**How to complete this task:** Every line of the records below should be restated exactly.

Stored data entries:
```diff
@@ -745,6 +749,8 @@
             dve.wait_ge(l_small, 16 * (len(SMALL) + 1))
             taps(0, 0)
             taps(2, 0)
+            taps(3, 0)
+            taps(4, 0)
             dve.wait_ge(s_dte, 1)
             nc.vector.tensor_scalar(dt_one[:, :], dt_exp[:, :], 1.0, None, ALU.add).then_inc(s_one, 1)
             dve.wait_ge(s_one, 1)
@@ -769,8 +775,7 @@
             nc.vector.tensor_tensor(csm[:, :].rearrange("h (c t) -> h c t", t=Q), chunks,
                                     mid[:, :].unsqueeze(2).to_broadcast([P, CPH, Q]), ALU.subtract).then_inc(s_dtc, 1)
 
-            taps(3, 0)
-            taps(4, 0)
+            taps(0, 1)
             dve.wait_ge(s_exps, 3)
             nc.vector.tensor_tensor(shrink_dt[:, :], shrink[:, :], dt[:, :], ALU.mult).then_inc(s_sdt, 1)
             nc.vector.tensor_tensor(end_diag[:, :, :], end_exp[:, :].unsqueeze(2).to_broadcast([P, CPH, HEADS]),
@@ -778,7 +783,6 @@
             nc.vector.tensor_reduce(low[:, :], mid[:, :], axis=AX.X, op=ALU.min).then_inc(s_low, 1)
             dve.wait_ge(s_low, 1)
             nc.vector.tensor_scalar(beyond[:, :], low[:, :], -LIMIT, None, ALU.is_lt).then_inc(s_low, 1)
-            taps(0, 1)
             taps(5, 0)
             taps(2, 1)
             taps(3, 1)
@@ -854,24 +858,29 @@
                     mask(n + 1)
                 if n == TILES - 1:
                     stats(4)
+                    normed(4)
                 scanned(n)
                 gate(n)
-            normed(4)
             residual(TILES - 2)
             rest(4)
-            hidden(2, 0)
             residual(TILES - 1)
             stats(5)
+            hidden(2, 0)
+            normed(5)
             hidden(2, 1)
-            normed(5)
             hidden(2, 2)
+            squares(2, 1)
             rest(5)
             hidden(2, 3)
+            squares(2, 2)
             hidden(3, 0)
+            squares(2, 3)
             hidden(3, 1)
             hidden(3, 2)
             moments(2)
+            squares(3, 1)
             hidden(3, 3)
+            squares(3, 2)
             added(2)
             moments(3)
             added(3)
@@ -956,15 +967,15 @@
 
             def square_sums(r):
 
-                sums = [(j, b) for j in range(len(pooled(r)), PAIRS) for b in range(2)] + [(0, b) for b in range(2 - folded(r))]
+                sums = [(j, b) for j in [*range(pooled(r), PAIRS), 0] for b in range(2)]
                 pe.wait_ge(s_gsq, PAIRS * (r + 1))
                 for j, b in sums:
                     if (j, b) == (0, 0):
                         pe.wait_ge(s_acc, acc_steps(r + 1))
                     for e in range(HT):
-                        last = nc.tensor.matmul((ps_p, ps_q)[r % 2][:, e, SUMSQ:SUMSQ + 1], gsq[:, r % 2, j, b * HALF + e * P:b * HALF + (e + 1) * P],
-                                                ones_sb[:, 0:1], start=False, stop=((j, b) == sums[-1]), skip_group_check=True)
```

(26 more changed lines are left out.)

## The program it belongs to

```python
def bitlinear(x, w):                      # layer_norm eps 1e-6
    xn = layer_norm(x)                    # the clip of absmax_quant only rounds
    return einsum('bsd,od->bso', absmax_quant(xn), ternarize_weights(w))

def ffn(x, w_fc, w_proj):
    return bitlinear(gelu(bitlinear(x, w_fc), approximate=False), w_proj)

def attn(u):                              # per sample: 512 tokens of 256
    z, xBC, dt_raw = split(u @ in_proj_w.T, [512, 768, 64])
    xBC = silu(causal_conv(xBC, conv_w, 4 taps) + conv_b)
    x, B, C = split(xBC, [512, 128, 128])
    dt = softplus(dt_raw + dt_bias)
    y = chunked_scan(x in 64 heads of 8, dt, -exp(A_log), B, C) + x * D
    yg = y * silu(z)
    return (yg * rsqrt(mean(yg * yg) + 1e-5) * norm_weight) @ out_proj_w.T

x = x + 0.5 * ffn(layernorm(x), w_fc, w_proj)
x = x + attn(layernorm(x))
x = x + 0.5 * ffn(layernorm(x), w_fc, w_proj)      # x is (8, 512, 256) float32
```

**Solution for this exercise:**
```diff
@@ -745,6 +749,8 @@
             dve.wait_ge(l_small, 16 * (len(SMALL) + 1))
             taps(0, 0)
             taps(2, 0)
+            taps(3, 0)
+            taps(4, 0)
             dve.wait_ge(s_dte, 1)
             nc.vector.tensor_scalar(dt_one[:, :], dt_exp[:, :], 1.0, None, ALU.add).then_inc(s_one, 1)
             dve.wait_ge(s_one, 1)
@@ -769,8 +775,7 @@
             nc.vector.tensor_tensor(csm[:, :].rearrange("h (c t) -> h c t", t=Q), chunks,
                                     mid[:, :].unsqueeze(2).to_broadcast([P, CPH, Q]), ALU.subtract).then_inc(s_dtc, 1)
 
-            taps(3, 0)
-            taps(4, 0)
+            taps(0, 1)
             dve.wait_ge(s_exps, 3)
             nc.vector.tensor_tensor(shrink_dt[:, :], shrink[:, :], dt[:, :], ALU.mult).then_inc(s_sdt, 1)
             nc.vector.tensor_tensor(end_diag[:, :, :], end_exp[:, :].unsqueeze(2).to_broadcast([P, CPH, HEADS]),
@@ -778,7 +783,6 @@
             nc.vector.tensor_reduce(low[:, :], mid[:, :], axis=AX.X, op=ALU.min).then_inc(s_low, 1)
             dve.wait_ge(s_low, 1)
             nc.vector.tensor_scalar(beyond[:, :], low[:, :], -LIMIT, None, ALU.is_lt).then_inc(s_low, 1)
-            taps(0, 1)
             taps(5, 0)
             taps(2, 1)
             taps(3, 1)
@@ -854,24 +858,29 @@
                     mask(n + 1)
                 if n == TILES - 1:
                     stats(4)
+                    normed(4)
                 scanned(n)
                 gate(n)
-            normed(4)
             residual(TILES - 2)
             rest(4)
-            hidden(2, 0)
             residual(TILES - 1)
             stats(5)
+            hidden(2, 0)
+            normed(5)
             hidden(2, 1)
-            normed(5)
             hidden(2, 2)
+            squares(2, 1)
             rest(5)
             hidden(2, 3)
+            squares(2, 2)
             hidden(3, 0)
+            squares(2, 3)
             hidden(3, 1)
             hidden(3, 2)
             moments(2)
+            squares(3, 1)
             hidden(3, 3)
+            squares(3, 2)
             added(2)
             moments(3)
             added(3)
@@ -956,15 +967,15 @@
 
             def square_sums(r):
 
-                sums = [(j, b) for j in range(len(pooled(r)), PAIRS) for b in range(2)] + [(0, b) for b in range(2 - folded(r))]
+                sums = [(j, b) for j in [*range(pooled(r), PAIRS), 0] for b in range(2)]
                 pe.wait_ge(s_gsq, PAIRS * (r + 1))
                 for j, b in sums:
                     if (j, b) == (0, 0):
                         pe.wait_ge(s_acc, acc_steps(r + 1))
                     for e in range(HT):
-                        last = nc.tensor.matmul((ps_p, ps_q)[r % 2][:, e, SUMSQ:SUMSQ + 1], gsq[:, r % 2, j, b * HALF + e * P:b * HALF + (e + 1) * P],
-                                                ones_sb[:, 0:1], start=False, stop=((j, b) == sums[-1]), skip_group_check=True)
```

(26 more changed lines are left out.)

## The program it belongs to

```python
def bitlinear(x, w):                      # layer_norm eps 1e-6
    xn = layer_norm(x)                    # the clip of absmax_quant only rounds
    return einsum('bsd,od->bso', absmax_quant(xn), ternarize_weights(w))

def ffn(x, w_fc, w_proj):
    return bitlinear(gelu(bitlinear(x, w_fc), approximate=False), w_proj)

def attn(u):                              # per sample: 512 tokens of 256
    z, xBC, dt_raw = split(u @ in_proj_w.T, [512, 768, 64])
    xBC = silu(causal_conv(xBC, conv_w, 4 taps) + conv_b)
    x, B, C = split(xBC, [512, 128, 128])
    dt = softplus(dt_raw + dt_bias)
    y = chunked_scan(x in 64 heads of 8, dt, -exp(A_log), B, C) + x * D
    yg = y * silu(z)
    return (yg * rsqrt(mean(yg * yg) + 1e-5) * norm_weight) @ out_proj_w.T

x = x + 0.5 * ffn(layernorm(x), w_fc, w_proj)
x = x + attn(layernorm(x))
x = x + 0.5 * ffn(layernorm(x), w_fc, w_proj)      # x is (8, 512, 256) float32
```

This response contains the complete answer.